Javier Navarrete chronology
| Moscow Zero (2006) | Pan's Labyrinth (2006) | Dance Machine (2006) |

= Pan's Labyrinth (soundtrack) =

Pan's Labyrinth is the soundtrack album to the 2006 film of the same name directed by Guillermo del Toro. The original score was composed by Javier Navarrete which was recorded at the Barrandov Studios in Prague, Czech Republic. The album was initially structured around a lullaby where much of the score had been centered although most of them had been cut during the production. It was released through Milan Records on 19 December 2006 and received an Academy Award nomination for Best Original Score.

== Reception ==
James Christopher Monger of AllMusic wrote "Navarrete fills each cavernous space with wonder, relying on harp, choirs, and deep strings to mirror a young girl's descent into fantasy amidst a world intent on tearing itself apart." Jonathan Broxton of Movie Music UK wrote "In summary, Pan’s Labyrinth is a quite superb score in every respect, and can easily be counted amongst the year’s best efforts. Despite the relative obscurity of the composer, and the art-house sensibilities of the film, the score stands up with the best Hollywood has offered in the last twelve months, and if it score is truly representative of Javier Navarrete’s compositional talents, I sincerely hope he follows the trail blazed by Alexandre Desplat and lends his voice to the mainstream."

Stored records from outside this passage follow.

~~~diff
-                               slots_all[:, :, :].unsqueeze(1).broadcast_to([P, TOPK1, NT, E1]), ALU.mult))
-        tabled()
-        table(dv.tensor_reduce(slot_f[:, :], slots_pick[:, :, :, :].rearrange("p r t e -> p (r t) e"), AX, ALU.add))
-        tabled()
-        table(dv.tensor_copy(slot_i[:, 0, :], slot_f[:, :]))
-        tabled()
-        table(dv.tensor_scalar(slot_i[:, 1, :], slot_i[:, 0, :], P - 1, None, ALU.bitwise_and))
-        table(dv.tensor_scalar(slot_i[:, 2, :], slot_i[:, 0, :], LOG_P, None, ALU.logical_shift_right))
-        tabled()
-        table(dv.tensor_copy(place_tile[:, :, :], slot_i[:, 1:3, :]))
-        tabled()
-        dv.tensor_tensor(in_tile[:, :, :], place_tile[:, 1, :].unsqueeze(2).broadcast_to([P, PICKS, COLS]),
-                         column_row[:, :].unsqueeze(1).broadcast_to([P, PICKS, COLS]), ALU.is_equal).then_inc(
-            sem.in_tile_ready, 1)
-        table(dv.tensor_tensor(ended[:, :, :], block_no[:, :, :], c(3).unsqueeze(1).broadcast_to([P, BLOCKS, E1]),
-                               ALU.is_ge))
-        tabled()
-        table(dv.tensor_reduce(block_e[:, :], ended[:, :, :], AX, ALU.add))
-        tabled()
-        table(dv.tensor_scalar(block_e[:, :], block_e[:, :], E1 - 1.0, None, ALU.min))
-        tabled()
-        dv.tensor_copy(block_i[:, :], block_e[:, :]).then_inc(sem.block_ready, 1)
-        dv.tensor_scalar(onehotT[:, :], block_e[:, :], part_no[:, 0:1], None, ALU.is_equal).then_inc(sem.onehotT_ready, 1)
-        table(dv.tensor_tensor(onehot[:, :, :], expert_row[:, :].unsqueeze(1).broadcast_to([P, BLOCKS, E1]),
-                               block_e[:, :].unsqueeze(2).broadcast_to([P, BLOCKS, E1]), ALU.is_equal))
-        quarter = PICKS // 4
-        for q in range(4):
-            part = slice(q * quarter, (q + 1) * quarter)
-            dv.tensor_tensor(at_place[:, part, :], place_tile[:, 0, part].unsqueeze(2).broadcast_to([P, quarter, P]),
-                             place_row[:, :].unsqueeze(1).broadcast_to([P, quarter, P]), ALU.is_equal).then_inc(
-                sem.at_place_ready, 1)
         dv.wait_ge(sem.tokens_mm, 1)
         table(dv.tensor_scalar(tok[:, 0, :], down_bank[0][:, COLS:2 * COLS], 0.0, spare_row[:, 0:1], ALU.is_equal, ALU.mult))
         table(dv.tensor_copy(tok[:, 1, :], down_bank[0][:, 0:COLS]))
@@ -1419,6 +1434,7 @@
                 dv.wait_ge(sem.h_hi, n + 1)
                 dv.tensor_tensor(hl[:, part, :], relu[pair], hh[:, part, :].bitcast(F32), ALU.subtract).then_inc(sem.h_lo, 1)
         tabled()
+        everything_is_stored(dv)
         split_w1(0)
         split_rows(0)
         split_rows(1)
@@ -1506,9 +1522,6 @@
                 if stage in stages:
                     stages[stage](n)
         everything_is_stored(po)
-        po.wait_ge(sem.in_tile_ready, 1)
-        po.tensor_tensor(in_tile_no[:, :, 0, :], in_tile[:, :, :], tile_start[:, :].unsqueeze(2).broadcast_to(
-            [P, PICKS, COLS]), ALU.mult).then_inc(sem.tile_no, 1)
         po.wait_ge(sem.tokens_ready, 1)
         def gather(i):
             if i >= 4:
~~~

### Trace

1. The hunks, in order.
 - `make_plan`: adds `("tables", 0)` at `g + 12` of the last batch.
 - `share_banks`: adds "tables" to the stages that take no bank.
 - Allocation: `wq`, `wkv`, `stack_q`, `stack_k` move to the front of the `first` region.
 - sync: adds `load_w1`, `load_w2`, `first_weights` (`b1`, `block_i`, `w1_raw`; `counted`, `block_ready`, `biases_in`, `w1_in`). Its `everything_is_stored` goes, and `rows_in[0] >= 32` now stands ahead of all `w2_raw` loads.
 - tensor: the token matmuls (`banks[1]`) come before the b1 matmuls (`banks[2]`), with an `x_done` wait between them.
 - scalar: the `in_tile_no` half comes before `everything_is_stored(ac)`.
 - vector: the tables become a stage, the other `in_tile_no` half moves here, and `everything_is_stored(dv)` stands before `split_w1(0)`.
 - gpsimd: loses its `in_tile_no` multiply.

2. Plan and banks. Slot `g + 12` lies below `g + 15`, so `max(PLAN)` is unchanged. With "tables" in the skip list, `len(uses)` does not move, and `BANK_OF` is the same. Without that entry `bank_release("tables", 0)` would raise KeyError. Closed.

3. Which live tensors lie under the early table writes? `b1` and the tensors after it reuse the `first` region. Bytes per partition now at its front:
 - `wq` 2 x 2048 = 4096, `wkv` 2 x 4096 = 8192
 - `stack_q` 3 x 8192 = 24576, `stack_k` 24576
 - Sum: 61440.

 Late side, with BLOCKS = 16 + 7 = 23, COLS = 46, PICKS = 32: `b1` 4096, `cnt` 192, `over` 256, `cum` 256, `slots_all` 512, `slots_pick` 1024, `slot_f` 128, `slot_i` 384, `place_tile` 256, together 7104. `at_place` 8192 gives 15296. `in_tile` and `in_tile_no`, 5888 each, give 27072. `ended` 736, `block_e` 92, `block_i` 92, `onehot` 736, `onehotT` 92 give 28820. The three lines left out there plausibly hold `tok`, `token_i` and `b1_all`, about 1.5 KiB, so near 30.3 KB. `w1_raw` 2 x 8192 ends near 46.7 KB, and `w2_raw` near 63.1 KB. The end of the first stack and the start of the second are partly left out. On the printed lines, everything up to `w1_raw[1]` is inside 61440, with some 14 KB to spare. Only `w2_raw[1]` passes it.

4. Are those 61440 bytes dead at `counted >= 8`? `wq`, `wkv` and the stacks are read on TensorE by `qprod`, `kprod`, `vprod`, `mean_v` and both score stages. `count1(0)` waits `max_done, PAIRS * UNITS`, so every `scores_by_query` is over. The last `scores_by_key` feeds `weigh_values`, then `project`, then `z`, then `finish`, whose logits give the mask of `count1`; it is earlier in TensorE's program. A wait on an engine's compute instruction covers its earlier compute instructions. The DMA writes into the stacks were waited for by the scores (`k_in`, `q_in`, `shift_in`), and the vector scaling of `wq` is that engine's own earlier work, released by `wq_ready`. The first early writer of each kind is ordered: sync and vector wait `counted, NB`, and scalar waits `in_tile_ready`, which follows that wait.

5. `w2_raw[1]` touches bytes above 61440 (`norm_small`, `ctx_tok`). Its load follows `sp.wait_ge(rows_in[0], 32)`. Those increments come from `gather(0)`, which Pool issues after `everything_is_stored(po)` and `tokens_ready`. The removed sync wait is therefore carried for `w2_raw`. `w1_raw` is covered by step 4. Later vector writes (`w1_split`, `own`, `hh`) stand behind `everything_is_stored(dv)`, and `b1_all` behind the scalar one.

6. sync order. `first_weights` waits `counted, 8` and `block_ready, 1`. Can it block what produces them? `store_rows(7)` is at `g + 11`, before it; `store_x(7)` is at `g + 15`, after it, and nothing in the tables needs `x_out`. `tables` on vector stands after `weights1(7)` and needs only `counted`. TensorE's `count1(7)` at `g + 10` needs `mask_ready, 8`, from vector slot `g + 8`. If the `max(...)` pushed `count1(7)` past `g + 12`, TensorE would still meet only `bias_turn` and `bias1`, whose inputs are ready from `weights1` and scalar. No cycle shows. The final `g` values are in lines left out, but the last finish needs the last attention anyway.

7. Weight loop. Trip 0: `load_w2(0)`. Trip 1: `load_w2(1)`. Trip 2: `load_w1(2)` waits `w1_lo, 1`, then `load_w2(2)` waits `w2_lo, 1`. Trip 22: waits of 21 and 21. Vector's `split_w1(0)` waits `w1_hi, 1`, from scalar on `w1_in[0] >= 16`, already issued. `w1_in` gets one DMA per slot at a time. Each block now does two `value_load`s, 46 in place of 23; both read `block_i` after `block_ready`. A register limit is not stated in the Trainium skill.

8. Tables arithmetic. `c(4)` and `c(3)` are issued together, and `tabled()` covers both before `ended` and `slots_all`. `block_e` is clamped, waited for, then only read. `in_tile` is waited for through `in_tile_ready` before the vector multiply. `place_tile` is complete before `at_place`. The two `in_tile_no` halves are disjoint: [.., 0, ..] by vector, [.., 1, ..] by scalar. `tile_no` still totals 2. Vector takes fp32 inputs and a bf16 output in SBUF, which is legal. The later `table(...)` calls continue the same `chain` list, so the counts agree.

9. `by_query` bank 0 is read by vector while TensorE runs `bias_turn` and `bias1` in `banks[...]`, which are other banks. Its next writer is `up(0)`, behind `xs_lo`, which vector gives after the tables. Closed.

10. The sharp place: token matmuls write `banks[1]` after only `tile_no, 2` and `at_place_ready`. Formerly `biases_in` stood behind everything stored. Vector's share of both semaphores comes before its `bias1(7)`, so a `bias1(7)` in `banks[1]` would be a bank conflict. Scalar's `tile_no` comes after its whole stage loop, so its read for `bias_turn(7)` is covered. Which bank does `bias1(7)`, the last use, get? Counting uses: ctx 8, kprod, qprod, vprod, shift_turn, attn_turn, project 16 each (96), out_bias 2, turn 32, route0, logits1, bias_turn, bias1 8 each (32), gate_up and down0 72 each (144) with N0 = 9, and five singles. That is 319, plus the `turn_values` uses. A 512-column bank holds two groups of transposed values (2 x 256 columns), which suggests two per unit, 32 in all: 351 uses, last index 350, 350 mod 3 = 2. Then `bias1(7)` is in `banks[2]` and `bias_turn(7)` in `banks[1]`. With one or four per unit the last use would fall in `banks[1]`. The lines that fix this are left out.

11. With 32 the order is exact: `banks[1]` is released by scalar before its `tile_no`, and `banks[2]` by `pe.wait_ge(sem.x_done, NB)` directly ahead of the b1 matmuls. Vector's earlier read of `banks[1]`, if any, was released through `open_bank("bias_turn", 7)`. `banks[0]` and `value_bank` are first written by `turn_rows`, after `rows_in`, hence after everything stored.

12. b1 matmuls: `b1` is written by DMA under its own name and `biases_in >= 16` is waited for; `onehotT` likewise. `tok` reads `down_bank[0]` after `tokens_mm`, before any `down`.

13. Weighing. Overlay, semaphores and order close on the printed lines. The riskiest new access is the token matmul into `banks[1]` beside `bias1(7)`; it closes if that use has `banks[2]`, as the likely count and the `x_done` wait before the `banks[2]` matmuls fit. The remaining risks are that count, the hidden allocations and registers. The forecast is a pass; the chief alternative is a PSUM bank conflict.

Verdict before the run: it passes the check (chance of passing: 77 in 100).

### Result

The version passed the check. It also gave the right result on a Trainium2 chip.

The Film Scorer wrote "Composer Javier Navarrete’s score gives a unique identity to each, while simultaneously tying them together with a shared theme." Christian Clemmensen of Filmtracks wrote "The straight horror cues, while terrifyingly unlistenable in some regards, continue to maintain your interest simply because of their seemingly exotic constructs, making Pan's Labyrinth a score, at the very least, worth analysis. On its generous, full-length album, Navarrete's score risks becoming an exhausting listening experience (as it was intended to be), but there are no less than twenty minutes of the more harmonically accessible music for fantasy genre fans to enjoy apart from the dissonant influences. There may be no single cue that will rank among the year's best, but the overall impression that Pan's Labyrinth leaves you with is unmistakably powerful."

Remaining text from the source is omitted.